Develop efficient parallel data processing capabilities

PyReshaper speedups
This plot shows the speedup with PyReshaper (using 16 MPI processes) over the old NCO (serial) utility when transforming time-slice data into time-series format. The different datasets range in size from 8 GB (1-degree CICE) to 3 TB (0.1-degree POP), and the speedups range from 3x to 16x.
PyAverager speedups
This plot shows the speedup with PyAverager (using 160 MPI processes) over the old NCO (serial) utility when computing climatological temporal averages from time-series data. The different datasets range in size from 8 GB (1-degree CICE) to 3 TB (0.1-degree POP), and the speedups range from 32x to 1400x.

Efforts to meet the grand challenge of simulating the Earth System require ever-increasing model resolutions and model complexity. The supercomputing systems capable of tackling these challenges produce output data volumes that exceed the capacities of previous generations of data-processing utilities. Because the serial tools formerly used for processing model data will restrict the increasing pace of scientific discovery, researchers require new and efficient tools and techniques for processing today’s and tomorrow’s data flows. Simulations of the Earth System now consider data processing as an integral part of the workflow necessary to produce results in a reasonable amount of time.

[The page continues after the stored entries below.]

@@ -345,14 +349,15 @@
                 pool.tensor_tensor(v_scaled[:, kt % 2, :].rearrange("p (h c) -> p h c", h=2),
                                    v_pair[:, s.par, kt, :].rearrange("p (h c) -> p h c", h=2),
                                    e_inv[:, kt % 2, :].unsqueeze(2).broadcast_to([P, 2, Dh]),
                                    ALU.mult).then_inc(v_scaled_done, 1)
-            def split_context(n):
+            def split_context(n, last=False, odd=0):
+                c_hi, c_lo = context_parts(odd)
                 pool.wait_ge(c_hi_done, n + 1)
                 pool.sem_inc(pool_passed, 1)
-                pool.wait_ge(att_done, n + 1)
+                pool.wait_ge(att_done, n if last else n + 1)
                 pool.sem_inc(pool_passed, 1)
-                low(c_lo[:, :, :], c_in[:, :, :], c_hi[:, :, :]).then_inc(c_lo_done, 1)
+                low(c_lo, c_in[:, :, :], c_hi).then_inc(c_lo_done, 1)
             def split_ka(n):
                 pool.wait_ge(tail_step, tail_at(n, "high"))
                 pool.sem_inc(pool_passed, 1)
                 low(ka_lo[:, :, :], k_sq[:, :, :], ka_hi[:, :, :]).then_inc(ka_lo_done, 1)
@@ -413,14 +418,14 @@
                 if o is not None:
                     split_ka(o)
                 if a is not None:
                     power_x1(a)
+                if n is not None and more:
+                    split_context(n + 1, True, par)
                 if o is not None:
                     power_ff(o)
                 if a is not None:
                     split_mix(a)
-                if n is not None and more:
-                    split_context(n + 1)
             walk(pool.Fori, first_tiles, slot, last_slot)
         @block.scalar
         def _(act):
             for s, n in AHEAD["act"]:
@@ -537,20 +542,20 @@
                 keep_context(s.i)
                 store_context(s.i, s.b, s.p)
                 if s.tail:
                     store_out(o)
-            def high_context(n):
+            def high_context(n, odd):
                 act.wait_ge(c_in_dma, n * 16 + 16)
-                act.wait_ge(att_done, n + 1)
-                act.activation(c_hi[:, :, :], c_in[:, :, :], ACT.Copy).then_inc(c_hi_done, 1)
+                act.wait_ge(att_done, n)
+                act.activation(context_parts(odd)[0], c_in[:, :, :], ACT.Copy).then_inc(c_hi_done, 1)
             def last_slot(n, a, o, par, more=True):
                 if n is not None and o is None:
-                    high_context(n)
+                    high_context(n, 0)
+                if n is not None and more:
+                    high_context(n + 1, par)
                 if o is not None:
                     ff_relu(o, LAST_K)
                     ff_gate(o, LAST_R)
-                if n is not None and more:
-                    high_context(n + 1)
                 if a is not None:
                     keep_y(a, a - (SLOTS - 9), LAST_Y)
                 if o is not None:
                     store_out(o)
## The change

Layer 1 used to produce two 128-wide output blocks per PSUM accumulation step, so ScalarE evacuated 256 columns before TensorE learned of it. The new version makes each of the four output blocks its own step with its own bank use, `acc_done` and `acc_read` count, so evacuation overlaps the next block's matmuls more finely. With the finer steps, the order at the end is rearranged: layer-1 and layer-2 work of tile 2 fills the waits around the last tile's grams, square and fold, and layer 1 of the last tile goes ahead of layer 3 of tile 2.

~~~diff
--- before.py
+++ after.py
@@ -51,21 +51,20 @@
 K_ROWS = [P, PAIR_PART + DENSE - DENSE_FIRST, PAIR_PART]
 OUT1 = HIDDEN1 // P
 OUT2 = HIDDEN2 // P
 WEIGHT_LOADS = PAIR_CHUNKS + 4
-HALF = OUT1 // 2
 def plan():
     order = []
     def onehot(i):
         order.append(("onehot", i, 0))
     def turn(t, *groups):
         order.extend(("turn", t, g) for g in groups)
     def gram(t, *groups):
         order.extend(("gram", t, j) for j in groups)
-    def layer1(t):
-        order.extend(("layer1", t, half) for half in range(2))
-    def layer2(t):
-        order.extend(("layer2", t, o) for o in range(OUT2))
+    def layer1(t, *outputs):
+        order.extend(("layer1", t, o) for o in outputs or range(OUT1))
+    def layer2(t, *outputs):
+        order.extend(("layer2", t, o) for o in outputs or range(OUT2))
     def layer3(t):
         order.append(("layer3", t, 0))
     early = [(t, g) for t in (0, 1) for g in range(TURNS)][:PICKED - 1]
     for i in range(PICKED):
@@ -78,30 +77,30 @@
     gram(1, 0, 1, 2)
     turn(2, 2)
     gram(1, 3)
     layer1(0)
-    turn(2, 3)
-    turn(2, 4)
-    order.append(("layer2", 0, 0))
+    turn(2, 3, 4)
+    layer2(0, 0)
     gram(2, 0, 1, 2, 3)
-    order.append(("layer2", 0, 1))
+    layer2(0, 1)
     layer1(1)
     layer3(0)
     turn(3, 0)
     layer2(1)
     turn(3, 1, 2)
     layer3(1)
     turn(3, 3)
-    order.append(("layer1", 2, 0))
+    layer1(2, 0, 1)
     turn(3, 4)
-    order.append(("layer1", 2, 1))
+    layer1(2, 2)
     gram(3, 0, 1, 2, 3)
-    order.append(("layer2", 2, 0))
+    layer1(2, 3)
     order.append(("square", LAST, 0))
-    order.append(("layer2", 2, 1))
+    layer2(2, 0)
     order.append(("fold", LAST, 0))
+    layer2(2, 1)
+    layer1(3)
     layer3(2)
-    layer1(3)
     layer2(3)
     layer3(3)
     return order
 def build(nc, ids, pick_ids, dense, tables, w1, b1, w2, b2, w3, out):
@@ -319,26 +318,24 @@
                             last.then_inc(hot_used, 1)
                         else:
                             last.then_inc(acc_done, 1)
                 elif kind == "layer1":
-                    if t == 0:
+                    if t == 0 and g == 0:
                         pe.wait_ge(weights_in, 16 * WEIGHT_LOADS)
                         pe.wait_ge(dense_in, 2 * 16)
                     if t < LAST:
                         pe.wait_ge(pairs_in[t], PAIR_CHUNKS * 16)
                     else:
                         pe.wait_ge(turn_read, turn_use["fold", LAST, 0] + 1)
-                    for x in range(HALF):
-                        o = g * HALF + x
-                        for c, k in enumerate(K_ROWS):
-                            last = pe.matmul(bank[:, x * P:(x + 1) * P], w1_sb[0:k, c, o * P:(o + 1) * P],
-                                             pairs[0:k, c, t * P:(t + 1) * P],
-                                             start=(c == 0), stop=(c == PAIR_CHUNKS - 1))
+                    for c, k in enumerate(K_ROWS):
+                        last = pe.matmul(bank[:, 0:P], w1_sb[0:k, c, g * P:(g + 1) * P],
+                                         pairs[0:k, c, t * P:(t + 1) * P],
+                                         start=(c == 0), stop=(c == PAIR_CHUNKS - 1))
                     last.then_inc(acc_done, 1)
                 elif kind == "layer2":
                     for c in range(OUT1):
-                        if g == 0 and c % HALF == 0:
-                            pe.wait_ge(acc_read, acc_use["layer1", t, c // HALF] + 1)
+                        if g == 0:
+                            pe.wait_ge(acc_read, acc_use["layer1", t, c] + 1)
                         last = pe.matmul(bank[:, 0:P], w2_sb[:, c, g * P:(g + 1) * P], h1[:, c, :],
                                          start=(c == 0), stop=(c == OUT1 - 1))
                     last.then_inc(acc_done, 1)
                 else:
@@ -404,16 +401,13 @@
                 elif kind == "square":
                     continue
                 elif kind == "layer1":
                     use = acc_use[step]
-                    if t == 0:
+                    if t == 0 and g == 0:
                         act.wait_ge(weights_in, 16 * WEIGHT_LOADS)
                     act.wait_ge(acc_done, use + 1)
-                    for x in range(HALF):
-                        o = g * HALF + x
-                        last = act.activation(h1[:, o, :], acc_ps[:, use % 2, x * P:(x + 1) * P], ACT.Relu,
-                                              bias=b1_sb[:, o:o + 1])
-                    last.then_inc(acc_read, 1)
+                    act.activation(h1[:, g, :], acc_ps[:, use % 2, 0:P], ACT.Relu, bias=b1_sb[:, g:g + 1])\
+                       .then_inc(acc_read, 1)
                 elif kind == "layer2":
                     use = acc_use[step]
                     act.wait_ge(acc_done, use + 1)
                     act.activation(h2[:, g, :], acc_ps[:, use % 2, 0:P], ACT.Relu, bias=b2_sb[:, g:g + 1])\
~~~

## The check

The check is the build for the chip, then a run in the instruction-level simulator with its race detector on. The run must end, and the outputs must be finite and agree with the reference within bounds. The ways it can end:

CISL’s work to parallelize steps in data processing workflows includes the development of new, lightweight Python utilities. Through parallelization, the bottlenecks in each phase of the data processing workflow are being eliminated.

CISL’s parallel Python data processing project has produced several new parallel utilities to handle the Community Earth System Model’s (CESM) current and future data volumes. These parallel utilities are critical to meeting NCAR’s obligations as a member of Phase 6 of the Coupled Model Intercomparison Project (CMIP6). This work – to develop more efficient approaches for data processing and compression – is specified as an action item in CISL’s new strategic plan.

In FY2016, members of the Application Scalability and Performance (ASAP) Group collaborated with NCAR’s Climate and Global Dynamics (CGD) Laboratory to continue improving two parallel Python utilities that were released in FY2015: the PyReshaper and the PyAverager. Each tool relieves congestion at a significant bottleneck in the CESM post-processing workflow. The PyReshaper tool transforms CESM data from synoptic (history or time-slice) format to single-field (time-series) format in parallel. The PyAverager computes climatologically important temporal averages in parallel. Both utilities use the Message Passing Interface (MPI) for parallelism and utilize PyNIO (the Python NCL I/O library) for NetCDF file access.

In FY2016, CISL staff added new features and other improvements to the PyReshaper and the PyAverager, and both tools were made available publicly though GitHub. Also in FY2016, CISL developed a third parallel Python utility, code-named PyConform, to perform the “data standardization” step of the post-processing workflow for CMIP6. This is the last step in the workflow before the CESM data are published. PyConform is currently in the testing phase and its first release is scheduled for early 2017.

This work on parallelizing the post-processing workflow was supported through NSF Core and NSF Special funds.